◆ Provided records ◆
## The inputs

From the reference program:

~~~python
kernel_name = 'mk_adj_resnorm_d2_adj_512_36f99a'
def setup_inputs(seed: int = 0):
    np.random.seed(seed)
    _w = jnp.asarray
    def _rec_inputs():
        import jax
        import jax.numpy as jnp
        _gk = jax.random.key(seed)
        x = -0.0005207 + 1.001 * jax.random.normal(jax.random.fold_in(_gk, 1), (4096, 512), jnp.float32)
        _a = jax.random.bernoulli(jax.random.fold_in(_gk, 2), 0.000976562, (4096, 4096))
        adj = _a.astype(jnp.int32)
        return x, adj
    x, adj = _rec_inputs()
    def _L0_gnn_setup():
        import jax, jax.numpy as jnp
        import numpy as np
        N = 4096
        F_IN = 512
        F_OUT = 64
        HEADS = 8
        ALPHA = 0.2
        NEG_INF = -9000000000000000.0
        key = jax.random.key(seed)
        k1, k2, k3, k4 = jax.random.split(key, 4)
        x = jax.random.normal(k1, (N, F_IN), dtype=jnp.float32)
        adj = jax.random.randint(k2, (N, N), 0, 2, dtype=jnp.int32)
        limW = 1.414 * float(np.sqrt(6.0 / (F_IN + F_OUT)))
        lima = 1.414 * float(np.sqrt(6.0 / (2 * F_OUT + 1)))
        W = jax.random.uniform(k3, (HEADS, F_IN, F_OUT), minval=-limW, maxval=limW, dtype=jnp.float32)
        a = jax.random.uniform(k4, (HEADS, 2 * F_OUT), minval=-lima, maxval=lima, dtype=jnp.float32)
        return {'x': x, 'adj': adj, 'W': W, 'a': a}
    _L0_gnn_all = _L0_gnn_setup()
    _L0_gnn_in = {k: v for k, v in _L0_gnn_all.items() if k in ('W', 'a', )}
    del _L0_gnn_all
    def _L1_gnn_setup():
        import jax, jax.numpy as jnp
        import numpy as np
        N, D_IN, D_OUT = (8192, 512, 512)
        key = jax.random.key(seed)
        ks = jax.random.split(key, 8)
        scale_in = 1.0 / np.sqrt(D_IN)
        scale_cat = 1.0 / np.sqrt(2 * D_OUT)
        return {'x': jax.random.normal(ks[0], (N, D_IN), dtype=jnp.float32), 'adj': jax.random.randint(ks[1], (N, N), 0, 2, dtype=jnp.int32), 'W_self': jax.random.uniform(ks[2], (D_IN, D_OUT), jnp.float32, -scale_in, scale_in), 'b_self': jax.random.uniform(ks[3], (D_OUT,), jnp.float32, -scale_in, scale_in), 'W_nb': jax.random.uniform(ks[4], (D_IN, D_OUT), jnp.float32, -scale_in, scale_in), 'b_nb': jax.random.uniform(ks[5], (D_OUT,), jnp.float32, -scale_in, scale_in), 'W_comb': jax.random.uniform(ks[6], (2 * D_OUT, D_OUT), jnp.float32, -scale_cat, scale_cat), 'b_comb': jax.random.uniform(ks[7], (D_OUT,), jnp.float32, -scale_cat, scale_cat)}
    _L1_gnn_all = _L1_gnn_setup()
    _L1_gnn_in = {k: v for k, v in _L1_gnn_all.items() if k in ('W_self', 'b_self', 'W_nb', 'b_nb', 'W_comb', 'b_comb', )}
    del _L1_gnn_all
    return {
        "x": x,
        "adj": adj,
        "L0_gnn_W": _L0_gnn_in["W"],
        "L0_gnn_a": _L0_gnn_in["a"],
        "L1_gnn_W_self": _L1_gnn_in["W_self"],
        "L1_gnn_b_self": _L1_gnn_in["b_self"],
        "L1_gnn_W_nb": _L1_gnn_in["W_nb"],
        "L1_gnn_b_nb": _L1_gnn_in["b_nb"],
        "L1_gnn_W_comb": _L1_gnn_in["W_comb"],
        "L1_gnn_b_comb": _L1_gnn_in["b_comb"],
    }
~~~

◆ Work item ◆
Lines in the data that include the word "HEADS" should all be copied.

◆ Completed exercise ◆
        HEADS = 8
        W = jax.random.uniform(k3, (HEADS, F_IN, F_OUT), minval=-limW, maxval=limW, dtype=jnp.float32)
        a = jax.random.uniform(k4, (HEADS, 2 * F_OUT), minval=-lima, maxval=lima, dtype=jnp.float32)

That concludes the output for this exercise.